她在他七歲的時候又有孕了。他那時偷偷跑出去找她,看見他們一家團聚,看見她充滿愛意的撫摸自己的肚子,連走路都是那麼小心翼翼,生怕有閃失傷到孩子。
她從來都沒那麼看過他,喝毒藥的時候也沒想過他。
這是他最受不了的,為什麼他不能得到同樣的愛,為什麼他不能被當作一個正常小孩來對待。
從來就沒人想過他的感受,沒人期盼過他的降臨,他是誰都不想要的累贅。
甄清柏的頭很疼,他不知道自己怎麼回的客棧,隻知道他太累了,他想休息。
甄清柏順勢一倒,碰到的不是冷硬的床闆而是溫熱軟乎的東西。
是人!!!
說好的沒人等他呢,甄清柏瞬間清醒了,一秒從床上彈起來:“你怎麼在這!”
“哎喲我靠,救命,就因為我不是烏牿你就故意砸我?”于謹鳴猛地被壓了下,差點把晚飯吐出來,躺床上半天動不了。

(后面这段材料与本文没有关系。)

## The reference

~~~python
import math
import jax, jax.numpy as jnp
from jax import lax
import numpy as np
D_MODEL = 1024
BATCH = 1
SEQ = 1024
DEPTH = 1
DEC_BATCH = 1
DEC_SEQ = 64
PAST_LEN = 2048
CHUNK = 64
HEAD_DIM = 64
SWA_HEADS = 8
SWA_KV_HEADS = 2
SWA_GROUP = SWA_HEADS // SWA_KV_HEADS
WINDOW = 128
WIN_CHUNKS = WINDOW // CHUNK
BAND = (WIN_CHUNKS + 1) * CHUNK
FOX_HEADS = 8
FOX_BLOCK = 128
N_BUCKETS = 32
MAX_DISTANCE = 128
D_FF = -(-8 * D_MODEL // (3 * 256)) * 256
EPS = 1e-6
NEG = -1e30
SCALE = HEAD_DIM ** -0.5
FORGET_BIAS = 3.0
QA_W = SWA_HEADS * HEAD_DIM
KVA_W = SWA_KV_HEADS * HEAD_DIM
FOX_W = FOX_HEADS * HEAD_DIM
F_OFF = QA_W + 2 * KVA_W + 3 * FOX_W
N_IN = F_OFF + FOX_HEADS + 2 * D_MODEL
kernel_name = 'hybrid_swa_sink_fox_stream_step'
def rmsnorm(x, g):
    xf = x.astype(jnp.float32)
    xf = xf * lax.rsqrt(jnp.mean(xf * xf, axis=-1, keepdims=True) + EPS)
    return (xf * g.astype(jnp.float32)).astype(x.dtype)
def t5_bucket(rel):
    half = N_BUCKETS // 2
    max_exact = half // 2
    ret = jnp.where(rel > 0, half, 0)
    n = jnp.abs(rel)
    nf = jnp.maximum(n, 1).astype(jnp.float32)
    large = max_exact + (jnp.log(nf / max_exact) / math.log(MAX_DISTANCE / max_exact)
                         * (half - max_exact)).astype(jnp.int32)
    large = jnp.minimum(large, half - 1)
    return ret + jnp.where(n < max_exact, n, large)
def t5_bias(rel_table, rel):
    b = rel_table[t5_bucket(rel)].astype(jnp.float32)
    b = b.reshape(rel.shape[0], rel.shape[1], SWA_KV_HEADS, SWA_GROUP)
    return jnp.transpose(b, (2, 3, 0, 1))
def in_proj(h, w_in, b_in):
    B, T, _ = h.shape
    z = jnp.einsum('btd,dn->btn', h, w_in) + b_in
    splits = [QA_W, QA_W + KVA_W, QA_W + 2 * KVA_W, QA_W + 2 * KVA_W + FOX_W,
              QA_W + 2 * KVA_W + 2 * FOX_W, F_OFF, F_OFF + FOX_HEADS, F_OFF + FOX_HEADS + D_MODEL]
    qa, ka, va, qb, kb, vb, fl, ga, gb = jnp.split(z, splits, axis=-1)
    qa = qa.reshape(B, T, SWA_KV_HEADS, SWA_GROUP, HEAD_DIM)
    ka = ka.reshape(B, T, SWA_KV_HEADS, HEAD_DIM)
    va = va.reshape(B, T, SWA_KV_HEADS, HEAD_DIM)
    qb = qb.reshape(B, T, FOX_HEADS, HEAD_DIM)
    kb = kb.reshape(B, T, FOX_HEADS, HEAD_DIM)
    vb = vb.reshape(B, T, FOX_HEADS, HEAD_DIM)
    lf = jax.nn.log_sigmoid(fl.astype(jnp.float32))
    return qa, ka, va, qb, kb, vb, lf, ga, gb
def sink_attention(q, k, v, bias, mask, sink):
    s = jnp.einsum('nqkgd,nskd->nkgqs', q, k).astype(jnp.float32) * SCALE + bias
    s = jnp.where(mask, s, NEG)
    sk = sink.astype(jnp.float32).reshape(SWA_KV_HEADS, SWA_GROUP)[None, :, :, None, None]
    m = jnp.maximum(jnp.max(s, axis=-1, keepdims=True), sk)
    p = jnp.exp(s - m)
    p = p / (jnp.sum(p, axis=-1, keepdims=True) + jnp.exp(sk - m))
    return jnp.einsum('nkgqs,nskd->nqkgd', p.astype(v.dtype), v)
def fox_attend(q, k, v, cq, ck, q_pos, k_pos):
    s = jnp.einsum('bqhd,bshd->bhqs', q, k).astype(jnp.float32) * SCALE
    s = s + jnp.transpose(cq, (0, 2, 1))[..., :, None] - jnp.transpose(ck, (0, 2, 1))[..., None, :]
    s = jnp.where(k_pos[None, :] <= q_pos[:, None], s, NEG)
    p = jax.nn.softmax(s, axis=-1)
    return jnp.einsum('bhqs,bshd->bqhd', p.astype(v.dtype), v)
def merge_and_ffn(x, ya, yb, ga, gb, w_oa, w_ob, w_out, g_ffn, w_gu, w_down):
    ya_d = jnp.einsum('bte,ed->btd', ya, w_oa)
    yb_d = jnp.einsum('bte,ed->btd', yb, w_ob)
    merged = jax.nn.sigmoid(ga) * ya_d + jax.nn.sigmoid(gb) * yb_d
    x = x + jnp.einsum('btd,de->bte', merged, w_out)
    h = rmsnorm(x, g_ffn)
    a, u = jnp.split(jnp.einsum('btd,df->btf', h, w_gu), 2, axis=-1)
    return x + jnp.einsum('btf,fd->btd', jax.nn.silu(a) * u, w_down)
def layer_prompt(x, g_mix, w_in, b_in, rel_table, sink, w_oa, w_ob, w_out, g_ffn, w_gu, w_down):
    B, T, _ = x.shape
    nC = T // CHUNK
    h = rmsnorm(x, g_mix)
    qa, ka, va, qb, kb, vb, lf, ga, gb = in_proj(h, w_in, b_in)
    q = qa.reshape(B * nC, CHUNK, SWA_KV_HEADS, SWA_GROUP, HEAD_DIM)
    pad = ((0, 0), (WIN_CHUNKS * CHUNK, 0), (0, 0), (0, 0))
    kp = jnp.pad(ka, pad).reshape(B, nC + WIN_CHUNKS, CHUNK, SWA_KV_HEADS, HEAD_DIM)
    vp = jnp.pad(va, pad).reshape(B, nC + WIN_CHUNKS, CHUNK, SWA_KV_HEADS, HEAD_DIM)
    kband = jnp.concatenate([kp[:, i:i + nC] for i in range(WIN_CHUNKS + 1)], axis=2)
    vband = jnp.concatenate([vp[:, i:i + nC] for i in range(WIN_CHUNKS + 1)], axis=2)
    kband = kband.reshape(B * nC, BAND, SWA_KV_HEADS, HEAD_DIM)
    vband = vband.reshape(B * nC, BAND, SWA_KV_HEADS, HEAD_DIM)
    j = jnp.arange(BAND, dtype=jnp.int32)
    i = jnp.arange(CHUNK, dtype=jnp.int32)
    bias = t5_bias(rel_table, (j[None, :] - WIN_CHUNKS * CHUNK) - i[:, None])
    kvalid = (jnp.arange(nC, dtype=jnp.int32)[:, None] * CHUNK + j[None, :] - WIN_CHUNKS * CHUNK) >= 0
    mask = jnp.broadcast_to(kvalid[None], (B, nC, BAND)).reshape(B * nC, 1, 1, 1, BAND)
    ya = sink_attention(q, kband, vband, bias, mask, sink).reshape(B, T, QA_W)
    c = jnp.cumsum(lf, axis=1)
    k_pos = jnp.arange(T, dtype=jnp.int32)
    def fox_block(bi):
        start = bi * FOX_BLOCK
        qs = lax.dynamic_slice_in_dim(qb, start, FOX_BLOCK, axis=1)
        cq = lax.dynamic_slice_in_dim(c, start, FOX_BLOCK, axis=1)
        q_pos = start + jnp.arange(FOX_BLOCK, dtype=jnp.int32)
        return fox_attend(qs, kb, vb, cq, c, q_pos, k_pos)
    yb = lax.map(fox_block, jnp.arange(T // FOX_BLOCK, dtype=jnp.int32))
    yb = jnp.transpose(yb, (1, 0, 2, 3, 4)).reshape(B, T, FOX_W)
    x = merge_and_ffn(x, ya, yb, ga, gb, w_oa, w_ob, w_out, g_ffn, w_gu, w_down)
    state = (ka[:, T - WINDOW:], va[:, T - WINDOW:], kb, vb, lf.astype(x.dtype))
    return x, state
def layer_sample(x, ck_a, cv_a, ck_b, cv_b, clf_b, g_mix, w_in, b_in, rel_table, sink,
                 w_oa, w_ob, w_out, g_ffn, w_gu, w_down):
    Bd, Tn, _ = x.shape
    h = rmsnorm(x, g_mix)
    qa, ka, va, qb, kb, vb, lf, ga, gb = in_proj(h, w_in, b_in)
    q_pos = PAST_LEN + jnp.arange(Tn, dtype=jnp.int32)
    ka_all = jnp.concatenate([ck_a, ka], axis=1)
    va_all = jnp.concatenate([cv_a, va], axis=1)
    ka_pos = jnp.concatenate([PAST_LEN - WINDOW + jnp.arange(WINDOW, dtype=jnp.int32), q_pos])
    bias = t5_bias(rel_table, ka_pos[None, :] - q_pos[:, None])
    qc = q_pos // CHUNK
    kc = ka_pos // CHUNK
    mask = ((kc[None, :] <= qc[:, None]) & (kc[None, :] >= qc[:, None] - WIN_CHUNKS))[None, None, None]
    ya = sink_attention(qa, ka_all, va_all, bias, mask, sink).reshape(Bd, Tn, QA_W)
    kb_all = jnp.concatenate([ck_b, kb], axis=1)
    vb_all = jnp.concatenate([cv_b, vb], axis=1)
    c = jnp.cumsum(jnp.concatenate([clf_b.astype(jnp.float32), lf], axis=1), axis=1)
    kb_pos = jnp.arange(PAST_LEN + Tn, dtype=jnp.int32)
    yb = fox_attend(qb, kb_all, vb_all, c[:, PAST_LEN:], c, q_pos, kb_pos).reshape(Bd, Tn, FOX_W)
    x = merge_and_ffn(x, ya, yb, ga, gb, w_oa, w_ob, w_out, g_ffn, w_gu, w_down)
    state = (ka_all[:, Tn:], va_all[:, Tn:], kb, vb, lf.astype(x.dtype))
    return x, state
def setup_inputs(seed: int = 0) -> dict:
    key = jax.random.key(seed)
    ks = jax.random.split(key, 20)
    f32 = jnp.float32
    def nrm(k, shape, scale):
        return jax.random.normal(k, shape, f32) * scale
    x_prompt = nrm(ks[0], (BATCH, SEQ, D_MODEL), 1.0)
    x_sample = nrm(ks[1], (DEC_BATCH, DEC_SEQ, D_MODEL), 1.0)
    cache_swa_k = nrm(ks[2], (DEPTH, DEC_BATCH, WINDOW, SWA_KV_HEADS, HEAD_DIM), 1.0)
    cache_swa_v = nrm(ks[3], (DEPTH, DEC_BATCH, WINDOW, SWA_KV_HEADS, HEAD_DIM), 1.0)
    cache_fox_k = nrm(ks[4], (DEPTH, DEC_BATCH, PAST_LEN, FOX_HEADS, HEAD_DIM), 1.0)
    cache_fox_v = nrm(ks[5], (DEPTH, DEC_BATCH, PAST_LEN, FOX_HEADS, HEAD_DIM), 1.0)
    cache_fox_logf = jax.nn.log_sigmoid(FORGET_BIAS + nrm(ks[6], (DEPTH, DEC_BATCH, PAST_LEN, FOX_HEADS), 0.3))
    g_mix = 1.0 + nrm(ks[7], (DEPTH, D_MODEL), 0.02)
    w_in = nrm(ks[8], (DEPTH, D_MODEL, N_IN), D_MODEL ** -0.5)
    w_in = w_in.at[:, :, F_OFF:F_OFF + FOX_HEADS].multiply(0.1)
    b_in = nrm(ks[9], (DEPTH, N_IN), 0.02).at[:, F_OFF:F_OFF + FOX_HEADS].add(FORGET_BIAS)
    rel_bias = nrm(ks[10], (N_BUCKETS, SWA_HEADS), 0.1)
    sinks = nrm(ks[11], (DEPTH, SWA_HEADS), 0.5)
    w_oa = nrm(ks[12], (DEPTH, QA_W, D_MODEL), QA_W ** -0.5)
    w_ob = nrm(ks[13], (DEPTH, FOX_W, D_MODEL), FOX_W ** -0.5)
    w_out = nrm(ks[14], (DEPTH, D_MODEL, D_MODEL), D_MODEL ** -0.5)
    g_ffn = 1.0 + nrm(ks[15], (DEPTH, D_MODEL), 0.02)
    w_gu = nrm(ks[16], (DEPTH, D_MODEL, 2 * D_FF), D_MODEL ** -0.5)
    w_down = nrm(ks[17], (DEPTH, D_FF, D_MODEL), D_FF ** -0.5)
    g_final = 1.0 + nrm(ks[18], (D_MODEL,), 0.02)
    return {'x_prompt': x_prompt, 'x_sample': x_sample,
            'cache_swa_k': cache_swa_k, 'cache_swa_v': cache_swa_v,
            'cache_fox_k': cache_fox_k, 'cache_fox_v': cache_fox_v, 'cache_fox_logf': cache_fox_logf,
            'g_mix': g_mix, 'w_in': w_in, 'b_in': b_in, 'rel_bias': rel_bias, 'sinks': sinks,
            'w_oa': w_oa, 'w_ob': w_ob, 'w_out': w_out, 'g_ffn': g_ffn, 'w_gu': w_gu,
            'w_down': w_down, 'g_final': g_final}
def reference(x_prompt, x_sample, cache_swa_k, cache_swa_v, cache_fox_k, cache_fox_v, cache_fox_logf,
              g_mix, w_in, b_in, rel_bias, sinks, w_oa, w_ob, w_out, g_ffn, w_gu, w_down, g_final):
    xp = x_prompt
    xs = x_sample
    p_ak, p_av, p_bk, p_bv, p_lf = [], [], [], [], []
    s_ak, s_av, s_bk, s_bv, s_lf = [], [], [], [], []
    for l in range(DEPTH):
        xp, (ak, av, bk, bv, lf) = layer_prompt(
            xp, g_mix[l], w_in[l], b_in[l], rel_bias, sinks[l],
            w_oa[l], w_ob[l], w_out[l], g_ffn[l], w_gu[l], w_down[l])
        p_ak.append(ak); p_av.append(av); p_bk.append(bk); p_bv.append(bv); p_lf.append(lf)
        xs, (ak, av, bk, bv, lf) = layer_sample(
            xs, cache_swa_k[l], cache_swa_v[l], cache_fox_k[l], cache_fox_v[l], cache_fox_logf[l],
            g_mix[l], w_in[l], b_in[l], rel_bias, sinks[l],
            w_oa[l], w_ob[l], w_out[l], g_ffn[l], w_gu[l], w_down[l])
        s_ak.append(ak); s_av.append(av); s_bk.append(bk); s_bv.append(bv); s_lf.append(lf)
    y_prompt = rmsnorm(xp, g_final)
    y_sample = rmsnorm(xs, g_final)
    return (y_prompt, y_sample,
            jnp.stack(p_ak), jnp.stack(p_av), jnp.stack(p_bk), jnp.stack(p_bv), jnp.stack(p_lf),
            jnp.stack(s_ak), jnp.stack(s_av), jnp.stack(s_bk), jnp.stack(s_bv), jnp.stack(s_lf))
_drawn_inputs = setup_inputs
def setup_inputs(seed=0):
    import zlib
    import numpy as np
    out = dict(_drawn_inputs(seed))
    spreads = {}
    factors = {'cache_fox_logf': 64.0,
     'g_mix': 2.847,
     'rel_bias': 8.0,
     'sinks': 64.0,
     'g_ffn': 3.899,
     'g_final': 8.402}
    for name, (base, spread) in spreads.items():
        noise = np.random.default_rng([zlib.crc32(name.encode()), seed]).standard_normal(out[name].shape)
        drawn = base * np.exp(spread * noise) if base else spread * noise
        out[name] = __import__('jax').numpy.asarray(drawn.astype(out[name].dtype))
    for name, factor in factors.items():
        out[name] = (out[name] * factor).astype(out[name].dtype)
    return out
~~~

“甄醫修你回來啦。”烏牿揉揉眼睛從桌上趴起來,點亮房間裡的燈。
甄清柏左看右看,又在屋裡看了圈确定了一下才說:“這是我的房間。”
意思是,你倆怎麼在這裡?
“你的房間怎麼了,我倆不能來麼。”于謹鳴惡人先告狀,“說吧,你偷着幹什麼去了現在才回來?還好意思教育烏牿不能單獨行動,你看你自己都沒以身作則。”
烏牿過來搭着甄清柏的肩膀,友好勸架:“甄醫修是初犯,我們就放他一馬吧,下次注意哦甄醫修。”
甄清柏:“……”
烏牿說着說着話突然停了,她踮着腳又湊近甄清柏聞了聞,驚訝道:“你吃煙了?”
甄清柏也會吃煙麼?她從來沒在甄清柏身上聞到過煙味。
難道是出了什麼事甄清柏才會這樣?
這個煙味很熟悉,烏牿踮腳湊近他,确定他臉上沒有煙味,推測道:“你去張縣令府上了?都這麼晚了他還找你,有什麼事不能睡醒了再說?”
“判官小姐,都這時候就别審我了。”甄清柏的頭暈乎乎的,直到轉頭看見她臉上還有一道道趴時間長留下的紅印子,心中莫名被戳了一下,啞聲問她:“怎麼不回房間睡?”
烏牿不知道是被他叫的那聲“判官小姐”臊到了,還是被他看的不适應,總歸是有些臉熱。